The most promising way was two combine those two with a Keras Concatenate layer, like this:

model = ResNet.get_resnet_50_model()

landmarks_input = Input(shape=(landmarks_x_train.shape[1],), name='landmarks_input')

model_output = model.output

combined_input = concatenate([model_output, landmarks_input], name='combined_input')

model = Model(inputs=[model.input, landmarks_input], outputs=combined_input)

This gave me a model, but I was unable to adapt the model.fit() process to get it running.

Conclusion:

So now I hope someone can help me combine those two inputs, so I can train the model on both of them.

Solution

In keras mixed data and multiple inputs can be integrated using the keras function API.

From an architectural point of view you will be introducing two input streams, into a dense layer and then you will be concatenating these input streams.

# define two sets of inputs
inputA = Input(shape=(32,))
inputB = Input(shape=(128,))

# the first branch operates on the first input
x = Dense(8, activation="relu")(inputA)
x = Dense(4, activation="relu")(x)
x = Model(inputs=inputA, outputs=x)

# the second branch opreates on the second input
y = Dense(64, activation="relu")(inputB)
y = Dense(32, activation="relu")(y)
y = Dense(4, activation="relu")(y)
y = Model(inputs=inputB, outputs=y)

# combine the output of the two branches
combined = concatenate([x.output, y.output])

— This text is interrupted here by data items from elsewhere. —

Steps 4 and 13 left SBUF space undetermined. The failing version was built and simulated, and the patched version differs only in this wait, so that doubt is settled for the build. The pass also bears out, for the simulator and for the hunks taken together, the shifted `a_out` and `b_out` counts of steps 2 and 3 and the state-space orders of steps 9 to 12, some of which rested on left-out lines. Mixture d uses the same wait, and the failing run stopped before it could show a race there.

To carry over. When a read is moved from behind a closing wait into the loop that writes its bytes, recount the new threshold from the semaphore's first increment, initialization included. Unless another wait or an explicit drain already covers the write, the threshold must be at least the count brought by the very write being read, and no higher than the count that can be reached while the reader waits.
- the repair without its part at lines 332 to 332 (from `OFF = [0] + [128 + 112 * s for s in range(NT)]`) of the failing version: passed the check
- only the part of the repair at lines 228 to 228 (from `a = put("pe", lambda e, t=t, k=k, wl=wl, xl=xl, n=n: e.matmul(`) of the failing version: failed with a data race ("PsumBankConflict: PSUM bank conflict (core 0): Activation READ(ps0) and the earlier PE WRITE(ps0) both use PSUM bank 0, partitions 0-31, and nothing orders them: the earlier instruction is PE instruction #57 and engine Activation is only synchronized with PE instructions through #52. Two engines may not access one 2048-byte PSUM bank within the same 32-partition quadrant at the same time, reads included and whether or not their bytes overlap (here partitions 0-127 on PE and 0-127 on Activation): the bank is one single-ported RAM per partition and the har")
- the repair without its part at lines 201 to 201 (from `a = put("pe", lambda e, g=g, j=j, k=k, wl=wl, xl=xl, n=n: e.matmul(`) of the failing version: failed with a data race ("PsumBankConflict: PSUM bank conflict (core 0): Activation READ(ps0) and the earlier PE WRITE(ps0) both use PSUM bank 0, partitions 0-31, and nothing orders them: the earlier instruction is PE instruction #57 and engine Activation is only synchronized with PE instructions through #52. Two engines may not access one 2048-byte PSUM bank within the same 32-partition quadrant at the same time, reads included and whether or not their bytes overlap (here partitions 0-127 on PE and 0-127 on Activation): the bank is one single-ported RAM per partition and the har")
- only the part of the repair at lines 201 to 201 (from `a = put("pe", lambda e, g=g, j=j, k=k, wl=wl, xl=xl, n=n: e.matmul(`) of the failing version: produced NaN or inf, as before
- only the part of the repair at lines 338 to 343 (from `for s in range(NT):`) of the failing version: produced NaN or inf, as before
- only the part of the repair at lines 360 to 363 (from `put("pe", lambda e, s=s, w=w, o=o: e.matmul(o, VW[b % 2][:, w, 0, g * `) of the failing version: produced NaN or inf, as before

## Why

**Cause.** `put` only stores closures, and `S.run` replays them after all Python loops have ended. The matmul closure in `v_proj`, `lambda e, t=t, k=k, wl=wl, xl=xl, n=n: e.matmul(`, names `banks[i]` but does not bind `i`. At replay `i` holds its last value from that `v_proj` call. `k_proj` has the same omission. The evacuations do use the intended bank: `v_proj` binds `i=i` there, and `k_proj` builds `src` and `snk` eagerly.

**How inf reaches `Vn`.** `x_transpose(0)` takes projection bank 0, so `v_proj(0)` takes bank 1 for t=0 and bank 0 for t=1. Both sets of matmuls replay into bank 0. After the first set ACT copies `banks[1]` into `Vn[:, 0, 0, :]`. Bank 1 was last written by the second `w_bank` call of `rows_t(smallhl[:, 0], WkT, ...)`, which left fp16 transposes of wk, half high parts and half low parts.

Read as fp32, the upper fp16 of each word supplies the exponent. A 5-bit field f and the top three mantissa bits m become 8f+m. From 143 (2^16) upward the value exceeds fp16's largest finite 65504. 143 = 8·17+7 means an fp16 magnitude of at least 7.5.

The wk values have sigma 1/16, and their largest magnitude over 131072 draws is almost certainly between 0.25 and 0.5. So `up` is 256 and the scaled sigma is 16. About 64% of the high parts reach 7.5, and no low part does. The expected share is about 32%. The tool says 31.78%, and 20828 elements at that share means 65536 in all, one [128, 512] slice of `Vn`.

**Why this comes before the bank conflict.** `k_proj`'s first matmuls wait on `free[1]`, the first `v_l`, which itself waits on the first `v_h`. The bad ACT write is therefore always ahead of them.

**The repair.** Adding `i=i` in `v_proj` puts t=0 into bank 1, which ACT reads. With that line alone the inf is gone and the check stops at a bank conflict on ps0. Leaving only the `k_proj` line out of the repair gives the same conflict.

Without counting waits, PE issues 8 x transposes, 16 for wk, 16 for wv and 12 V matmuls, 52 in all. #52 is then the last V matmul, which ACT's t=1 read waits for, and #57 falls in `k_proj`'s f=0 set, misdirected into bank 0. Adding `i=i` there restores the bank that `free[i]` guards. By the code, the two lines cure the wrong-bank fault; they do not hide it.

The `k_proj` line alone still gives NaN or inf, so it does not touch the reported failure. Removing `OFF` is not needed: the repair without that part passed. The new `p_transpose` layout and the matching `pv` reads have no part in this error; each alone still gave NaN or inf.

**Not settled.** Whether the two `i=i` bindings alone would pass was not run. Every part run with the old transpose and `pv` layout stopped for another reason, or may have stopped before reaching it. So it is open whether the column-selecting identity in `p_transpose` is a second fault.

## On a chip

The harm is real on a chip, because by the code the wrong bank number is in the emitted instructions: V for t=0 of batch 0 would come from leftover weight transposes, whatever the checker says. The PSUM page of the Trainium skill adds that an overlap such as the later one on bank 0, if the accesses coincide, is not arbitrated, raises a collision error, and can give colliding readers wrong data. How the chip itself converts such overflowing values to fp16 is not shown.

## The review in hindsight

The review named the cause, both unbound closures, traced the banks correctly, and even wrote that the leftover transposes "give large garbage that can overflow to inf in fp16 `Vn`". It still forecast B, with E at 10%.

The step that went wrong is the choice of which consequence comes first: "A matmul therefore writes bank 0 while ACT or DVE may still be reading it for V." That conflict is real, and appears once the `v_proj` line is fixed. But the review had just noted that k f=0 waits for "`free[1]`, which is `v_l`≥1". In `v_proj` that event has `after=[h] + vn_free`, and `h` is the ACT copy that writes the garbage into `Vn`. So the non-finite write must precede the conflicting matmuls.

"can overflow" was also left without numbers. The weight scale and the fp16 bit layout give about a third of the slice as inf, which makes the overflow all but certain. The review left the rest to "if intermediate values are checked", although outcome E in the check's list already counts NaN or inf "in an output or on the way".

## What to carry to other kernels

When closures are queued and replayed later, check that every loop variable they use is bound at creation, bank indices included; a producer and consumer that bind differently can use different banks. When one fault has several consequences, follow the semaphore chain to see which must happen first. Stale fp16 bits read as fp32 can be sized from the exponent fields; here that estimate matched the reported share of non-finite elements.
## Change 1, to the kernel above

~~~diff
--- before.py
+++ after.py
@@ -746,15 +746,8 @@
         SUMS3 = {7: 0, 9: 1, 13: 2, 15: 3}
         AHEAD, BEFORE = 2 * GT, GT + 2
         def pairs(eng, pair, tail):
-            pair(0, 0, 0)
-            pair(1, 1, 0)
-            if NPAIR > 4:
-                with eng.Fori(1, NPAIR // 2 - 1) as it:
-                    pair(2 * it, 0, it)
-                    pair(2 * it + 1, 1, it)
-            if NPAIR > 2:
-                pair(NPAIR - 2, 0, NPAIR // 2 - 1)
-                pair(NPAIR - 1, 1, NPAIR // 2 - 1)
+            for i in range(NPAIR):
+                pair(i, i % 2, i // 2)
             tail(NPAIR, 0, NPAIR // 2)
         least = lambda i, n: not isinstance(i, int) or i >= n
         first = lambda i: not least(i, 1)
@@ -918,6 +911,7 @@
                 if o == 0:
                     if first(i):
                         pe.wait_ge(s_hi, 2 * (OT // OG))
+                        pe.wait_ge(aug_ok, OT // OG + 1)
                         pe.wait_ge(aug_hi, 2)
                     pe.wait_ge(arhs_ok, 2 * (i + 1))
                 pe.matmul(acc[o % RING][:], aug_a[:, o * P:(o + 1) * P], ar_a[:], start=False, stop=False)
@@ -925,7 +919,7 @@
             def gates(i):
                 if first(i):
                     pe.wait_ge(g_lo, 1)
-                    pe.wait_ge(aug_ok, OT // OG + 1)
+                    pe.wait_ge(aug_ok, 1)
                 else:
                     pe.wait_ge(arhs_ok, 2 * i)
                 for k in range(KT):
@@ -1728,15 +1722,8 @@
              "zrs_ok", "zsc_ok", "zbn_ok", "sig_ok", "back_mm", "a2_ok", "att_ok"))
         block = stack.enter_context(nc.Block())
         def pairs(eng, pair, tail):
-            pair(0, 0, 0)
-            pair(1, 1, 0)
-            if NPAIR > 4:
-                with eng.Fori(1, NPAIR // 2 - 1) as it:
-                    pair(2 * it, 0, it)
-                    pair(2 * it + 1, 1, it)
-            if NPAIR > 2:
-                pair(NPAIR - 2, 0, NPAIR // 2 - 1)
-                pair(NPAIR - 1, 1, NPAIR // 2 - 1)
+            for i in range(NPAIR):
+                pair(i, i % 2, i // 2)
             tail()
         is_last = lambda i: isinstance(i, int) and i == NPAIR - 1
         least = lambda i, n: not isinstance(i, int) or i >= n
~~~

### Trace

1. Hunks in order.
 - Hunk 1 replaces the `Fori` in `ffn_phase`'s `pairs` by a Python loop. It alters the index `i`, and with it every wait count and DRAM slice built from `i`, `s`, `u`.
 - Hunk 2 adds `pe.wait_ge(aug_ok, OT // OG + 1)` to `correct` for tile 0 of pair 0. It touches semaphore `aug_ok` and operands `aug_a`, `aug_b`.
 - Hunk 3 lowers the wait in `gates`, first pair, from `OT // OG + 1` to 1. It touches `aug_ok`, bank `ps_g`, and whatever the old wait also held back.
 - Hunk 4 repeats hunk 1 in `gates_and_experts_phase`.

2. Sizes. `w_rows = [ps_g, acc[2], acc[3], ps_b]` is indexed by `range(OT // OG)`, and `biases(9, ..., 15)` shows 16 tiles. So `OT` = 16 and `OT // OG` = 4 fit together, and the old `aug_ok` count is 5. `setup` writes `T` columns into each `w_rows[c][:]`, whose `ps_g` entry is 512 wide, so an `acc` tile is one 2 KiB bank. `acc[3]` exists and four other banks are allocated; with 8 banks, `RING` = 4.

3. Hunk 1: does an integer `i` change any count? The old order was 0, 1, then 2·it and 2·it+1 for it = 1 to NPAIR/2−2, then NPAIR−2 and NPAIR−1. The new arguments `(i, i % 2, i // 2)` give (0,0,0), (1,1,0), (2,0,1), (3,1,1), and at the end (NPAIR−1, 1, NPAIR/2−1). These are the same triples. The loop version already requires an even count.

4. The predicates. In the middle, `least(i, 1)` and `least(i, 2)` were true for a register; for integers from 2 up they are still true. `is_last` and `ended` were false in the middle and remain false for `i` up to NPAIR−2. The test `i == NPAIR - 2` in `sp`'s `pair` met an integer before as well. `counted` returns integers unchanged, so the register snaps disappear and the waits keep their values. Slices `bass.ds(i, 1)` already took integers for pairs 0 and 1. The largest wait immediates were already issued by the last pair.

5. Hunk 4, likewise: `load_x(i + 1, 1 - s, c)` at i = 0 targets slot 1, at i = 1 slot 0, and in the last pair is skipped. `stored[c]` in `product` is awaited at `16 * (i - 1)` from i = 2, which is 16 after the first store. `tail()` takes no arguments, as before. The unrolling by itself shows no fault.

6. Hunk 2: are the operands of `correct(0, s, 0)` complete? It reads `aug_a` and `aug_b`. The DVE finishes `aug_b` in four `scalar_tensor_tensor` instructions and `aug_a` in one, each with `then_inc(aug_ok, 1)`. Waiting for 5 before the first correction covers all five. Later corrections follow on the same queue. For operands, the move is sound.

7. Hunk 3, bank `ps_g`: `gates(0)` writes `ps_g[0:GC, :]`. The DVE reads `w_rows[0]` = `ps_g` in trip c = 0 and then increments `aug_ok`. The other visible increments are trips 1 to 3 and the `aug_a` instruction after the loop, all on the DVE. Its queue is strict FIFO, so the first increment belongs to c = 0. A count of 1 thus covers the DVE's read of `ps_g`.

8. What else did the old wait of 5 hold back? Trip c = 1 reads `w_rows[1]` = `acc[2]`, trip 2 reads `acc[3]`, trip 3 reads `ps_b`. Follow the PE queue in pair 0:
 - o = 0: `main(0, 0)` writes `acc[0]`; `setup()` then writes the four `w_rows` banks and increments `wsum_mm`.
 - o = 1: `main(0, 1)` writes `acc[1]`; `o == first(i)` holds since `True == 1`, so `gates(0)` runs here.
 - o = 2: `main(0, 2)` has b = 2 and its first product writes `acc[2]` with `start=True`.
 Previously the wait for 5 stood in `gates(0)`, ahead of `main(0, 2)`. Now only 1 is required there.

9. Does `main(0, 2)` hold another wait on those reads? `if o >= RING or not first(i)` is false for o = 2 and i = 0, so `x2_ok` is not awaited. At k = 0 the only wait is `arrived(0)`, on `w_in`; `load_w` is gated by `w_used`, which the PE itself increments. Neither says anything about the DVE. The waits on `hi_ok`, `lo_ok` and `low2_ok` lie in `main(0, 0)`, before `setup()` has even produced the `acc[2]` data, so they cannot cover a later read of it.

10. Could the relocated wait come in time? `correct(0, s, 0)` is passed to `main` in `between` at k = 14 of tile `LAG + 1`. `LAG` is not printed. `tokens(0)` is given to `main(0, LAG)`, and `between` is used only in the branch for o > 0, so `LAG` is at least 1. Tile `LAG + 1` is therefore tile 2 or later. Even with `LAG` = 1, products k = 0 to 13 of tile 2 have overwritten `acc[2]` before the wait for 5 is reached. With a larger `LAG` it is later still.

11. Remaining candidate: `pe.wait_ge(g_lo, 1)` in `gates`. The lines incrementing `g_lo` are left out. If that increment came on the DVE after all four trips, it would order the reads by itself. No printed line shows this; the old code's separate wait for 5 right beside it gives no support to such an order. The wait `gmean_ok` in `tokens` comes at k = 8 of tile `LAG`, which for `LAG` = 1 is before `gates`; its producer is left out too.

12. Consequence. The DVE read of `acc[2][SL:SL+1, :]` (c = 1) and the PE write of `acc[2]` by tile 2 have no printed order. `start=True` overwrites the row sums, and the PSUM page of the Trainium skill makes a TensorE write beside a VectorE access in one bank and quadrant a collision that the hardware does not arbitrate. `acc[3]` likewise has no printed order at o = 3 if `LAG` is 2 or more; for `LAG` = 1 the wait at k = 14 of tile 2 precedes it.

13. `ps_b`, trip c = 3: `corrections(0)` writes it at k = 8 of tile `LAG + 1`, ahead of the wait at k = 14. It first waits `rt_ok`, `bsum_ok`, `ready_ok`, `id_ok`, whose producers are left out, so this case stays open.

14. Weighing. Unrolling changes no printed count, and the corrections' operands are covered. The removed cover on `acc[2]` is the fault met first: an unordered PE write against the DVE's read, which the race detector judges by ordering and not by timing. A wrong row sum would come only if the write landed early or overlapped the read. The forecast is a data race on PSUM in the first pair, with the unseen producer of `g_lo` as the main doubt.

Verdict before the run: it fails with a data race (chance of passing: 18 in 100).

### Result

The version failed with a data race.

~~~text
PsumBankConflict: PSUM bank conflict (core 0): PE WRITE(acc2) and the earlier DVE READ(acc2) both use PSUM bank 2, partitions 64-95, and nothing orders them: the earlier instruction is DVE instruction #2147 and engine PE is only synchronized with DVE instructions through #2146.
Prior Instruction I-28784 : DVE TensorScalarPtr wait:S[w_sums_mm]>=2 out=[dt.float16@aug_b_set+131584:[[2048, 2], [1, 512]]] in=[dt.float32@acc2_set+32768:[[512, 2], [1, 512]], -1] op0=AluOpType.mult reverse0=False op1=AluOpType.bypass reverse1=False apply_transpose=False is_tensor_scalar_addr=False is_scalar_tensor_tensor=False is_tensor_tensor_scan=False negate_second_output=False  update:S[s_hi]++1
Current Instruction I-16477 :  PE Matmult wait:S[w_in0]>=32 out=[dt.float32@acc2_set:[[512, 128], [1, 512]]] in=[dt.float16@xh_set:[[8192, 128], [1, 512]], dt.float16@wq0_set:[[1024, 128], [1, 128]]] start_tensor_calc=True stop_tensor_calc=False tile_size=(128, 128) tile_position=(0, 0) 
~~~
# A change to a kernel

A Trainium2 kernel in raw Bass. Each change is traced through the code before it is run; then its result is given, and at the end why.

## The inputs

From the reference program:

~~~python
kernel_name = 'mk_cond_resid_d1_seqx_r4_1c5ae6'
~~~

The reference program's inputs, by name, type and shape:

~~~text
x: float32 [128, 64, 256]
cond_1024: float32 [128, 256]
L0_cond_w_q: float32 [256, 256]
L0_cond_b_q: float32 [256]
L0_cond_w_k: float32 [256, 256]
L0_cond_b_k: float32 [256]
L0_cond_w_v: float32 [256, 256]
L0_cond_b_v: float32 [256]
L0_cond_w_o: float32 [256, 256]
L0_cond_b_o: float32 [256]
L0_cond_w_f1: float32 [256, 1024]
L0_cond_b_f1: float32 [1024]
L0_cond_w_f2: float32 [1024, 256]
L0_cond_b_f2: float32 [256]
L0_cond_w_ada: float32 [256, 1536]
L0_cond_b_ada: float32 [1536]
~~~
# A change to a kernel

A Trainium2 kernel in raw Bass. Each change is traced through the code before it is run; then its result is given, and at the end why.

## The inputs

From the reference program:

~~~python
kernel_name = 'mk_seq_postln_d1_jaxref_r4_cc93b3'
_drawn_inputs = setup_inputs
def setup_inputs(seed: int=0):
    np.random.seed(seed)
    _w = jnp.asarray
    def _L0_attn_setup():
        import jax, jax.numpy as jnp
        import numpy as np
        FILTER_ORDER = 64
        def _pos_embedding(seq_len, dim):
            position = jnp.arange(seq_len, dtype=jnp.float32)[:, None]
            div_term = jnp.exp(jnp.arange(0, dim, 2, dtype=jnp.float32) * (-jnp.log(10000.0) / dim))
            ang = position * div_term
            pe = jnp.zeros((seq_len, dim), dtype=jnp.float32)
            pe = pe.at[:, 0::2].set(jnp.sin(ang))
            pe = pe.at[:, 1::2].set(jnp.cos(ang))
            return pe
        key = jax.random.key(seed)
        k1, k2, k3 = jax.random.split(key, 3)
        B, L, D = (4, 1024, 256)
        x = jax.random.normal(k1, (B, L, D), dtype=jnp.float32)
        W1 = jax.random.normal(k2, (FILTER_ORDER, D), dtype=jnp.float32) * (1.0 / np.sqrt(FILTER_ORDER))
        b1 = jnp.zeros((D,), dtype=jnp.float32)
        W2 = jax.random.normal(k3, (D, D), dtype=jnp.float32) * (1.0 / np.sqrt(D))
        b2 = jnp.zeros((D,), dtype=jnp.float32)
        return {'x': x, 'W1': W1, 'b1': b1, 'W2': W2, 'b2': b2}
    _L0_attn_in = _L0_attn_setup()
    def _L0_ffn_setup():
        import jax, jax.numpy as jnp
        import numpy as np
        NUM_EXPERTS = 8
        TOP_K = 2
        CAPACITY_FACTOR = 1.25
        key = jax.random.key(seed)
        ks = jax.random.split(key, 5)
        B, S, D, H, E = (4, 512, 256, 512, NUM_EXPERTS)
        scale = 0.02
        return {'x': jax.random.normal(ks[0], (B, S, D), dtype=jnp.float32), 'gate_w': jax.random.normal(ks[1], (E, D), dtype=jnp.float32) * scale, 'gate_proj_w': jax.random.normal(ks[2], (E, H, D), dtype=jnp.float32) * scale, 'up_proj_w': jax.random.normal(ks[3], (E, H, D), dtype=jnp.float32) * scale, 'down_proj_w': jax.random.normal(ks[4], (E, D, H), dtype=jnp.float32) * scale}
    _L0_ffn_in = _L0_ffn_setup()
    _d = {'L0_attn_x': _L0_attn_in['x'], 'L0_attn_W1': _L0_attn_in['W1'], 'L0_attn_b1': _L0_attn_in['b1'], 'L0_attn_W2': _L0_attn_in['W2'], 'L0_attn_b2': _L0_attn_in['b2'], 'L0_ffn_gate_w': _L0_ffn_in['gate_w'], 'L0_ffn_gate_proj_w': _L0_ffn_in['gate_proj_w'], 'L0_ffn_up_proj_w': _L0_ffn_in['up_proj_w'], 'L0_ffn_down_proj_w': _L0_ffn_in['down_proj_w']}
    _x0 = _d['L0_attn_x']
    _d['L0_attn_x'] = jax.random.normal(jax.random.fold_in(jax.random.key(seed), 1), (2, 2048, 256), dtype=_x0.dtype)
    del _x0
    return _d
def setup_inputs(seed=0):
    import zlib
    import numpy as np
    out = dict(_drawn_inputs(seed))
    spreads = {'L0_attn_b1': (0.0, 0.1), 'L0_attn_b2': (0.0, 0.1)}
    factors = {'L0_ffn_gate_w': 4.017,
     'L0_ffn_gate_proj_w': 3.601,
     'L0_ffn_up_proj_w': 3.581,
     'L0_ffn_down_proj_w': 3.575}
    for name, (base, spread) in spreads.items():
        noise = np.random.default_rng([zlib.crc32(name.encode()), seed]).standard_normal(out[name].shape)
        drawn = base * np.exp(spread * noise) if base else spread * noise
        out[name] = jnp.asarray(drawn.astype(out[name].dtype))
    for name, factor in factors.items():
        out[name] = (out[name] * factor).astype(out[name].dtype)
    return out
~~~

# apply a FC layer and then a regression prediction on the
# combined outputs
z = Dense(2, activation="relu")(combined)
z = Dense(1, activation="linear")(z)

# our model will accept the inputs of the two branches and
# then output a single value
model = Model(inputs=[x.input, y.input], outputs=z)

A full tutorial can be found here.

Note: If your landmarks are within the image dimensions, you could also generate an additional channel to the image where pixels with a landmark get the associated depth / z value. Your input is then an image with two channels.